Fuel For Thought
Georgiana Soo, Division 2, 10th grade #ws16e-s2d2

Los Angeles is smog. New York City is vibrant. Seattle is breezy. Taipei is crowded. My hometown is lethargic. And then, there is the one place you can view it all. The gas station is consistent. I never have a specific gas station in mind; I pick and choose my stations depending on how cheap the gas is. But the gas station, universal to cities all over the world, is where people of all classes and races must somehow, sometime find themselves. I turn one way and watch the truck driver puffing at his cigarette, filling his tank up with diesel. I turn the other and watch the businessman wait by his shiny Lexus, chatting incessantly into his phone. I look in front of me and see my dad fishing for his credit card to pay for his fill. The gas station. Constantly overlooked but frequented by all walks of life, it brings people together – if only for a few minutes – and though it is unlikely I will ever meet any of these people again, I find comfort in my favorite place in the world.

My fifteen years of life have brought me all over the world – up the coast of golden California on a road trip, past the border and into cultural Mexico, across the ocean and immersed in bustling Taiwan, and many other places.
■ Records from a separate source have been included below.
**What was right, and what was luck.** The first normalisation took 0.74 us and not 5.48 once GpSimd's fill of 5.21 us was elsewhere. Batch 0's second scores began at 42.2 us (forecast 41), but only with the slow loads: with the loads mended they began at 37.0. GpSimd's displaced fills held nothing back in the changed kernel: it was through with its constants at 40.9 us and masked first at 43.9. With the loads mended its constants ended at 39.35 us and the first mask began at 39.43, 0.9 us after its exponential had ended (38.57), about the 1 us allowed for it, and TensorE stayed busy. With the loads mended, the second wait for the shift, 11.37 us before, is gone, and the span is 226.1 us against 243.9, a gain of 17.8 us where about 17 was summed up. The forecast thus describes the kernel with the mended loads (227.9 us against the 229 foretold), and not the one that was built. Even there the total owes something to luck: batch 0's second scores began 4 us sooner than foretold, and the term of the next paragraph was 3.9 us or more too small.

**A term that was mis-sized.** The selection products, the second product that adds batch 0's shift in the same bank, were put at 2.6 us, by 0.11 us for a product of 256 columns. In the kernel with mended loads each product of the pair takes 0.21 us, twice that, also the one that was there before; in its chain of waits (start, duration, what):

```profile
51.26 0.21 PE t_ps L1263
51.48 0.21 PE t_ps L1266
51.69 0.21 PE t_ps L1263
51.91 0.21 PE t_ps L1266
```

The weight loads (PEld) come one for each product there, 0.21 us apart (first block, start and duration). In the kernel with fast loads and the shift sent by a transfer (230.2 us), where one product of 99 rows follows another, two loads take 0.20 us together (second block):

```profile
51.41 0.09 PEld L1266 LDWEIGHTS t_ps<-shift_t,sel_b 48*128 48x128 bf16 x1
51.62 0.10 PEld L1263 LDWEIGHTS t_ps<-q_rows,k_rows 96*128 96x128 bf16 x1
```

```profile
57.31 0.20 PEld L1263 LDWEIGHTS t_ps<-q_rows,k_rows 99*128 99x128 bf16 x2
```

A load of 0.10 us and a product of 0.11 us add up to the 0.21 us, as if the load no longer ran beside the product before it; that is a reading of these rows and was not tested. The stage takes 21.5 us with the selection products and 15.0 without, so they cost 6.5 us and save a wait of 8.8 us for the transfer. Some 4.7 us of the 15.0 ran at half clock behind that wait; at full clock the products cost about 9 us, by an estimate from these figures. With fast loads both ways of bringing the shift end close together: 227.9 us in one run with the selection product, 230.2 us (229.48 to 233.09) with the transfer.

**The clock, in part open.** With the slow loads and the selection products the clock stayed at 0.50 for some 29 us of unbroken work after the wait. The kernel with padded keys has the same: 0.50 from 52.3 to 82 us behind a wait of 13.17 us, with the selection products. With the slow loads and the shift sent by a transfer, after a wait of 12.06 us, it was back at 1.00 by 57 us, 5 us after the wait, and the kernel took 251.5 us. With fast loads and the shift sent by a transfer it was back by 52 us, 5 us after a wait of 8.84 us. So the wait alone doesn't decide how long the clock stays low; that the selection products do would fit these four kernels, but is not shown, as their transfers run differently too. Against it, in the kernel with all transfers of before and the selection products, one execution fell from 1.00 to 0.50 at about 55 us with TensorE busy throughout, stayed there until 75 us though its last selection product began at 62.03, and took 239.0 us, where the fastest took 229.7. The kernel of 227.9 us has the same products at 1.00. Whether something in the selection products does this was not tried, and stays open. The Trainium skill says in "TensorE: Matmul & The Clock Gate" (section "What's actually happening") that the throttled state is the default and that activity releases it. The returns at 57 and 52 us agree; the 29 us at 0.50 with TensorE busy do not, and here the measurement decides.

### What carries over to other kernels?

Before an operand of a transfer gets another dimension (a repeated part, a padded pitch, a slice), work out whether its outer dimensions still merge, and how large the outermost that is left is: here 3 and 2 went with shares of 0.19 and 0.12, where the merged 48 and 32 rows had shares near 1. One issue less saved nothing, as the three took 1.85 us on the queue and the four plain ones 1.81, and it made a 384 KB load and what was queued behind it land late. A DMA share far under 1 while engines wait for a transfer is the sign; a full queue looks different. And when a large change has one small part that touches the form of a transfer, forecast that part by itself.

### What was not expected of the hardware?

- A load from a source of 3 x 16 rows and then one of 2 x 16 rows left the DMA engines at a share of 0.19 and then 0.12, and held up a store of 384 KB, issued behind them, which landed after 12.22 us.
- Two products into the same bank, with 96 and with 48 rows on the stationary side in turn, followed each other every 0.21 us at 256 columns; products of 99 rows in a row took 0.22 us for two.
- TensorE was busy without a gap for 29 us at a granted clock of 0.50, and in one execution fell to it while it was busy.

It would be futile to choose a favorite from my sea of expeditions, and so I opt to choose their similarity. The gas stations in southern California teem with people of all races, wearing all sorts of clothing, speaking an unprecedented number of dialects. The gas stations in Mexico are convenient yet a select few are dangerous scams. The gas stations in Taiwan are ever so helpful, with attendants handling your gas for you as you wait. These pit stops, so numerous as they are, are where I store my memories. I can picture cruising down a beautiful road in a Dodge Charger with the expanse that is Enumclaw on my left and right because I remember the stop my family made for fuel. Lightly snowing Washington D.C. comes to mind because the tour bus stopped for gas and we saw rapper Snoop Dogg’s car directly in front of ours. I am reminded of the smell of falafel and pizza in downtown New York City mingled with the scent of gasoline at the service station. The gas station, though generic and an almost inconsequential landmark, is the book that holds all the pictures I have gathered from across the world. And so how could I choose a favorite place when the seams that bind it all together come in the form of your average everyday pit stop?

But the gas station is not just a reminder to me of my past adventures. Chevron, Pemex, Esso, CPC, all these names mark my future travels as well. The gas station is my constant reminder of all the places I have yet to go and all the experiences I have yet to own. I look at the gum covered floors and envision the numerous pairs of feet that have trekked across this dirty ground. I look at the gum covered floors and wonder who has yet to cover the same floors I have covered. I see not the loud and funny smelling island of fuel when I glance upon a gas station; instead, I see what has been and could be. The gas station stands through day and night, welcoming all weary travelers and frequent folk into its wings, and it serves them without fail. This very concept, in itself, is what draws me to the smog filled center and what amazes me every time.

Singer Lionel Richie once said, “I just like people. I’ll hold a conversation at a gas station. It’s not about the fame and the fortune, I just like people.” And people indeed, is what the gas station has to offer. For often, if one looks beneath the surface of things and thinks about staples of life just a little more, certain hidden life treasures might be found. In my eyes, the gas station is one such hidden life treasure. It takes on the facade of a grungy commonplace part of our day we frequent. It steals a few minutes out of our lives as we wait impatiently for our tanks to fill up. It exists purely for our efficiency and has ingrained itself into our routine. And yet, the gas station’s other side is one of unparalleled experiences. It hides the lives of the many who have stopped for fuel. It is one of the few places in the world where a millionaire entrepreneur might rub shoulders with a grocery store clerk. Most importantly, it holds my past, present, and future in its grease covered floors. For just like my five year old self, my fifteen year old self still finds delight in visiting the gas station and observing all the walks of life around me. And just like my fifteen year old self, my twenty five year old self will undoubtedly continue to do the same. For I know that wherever the rest of my life takes me and whatever journey I decide to walk, whether it remain in the United States or across oceans in some distant land, my favorite place in the world, my safe haven of observation, will always be waiting there for me. I will always be able to find the gas station.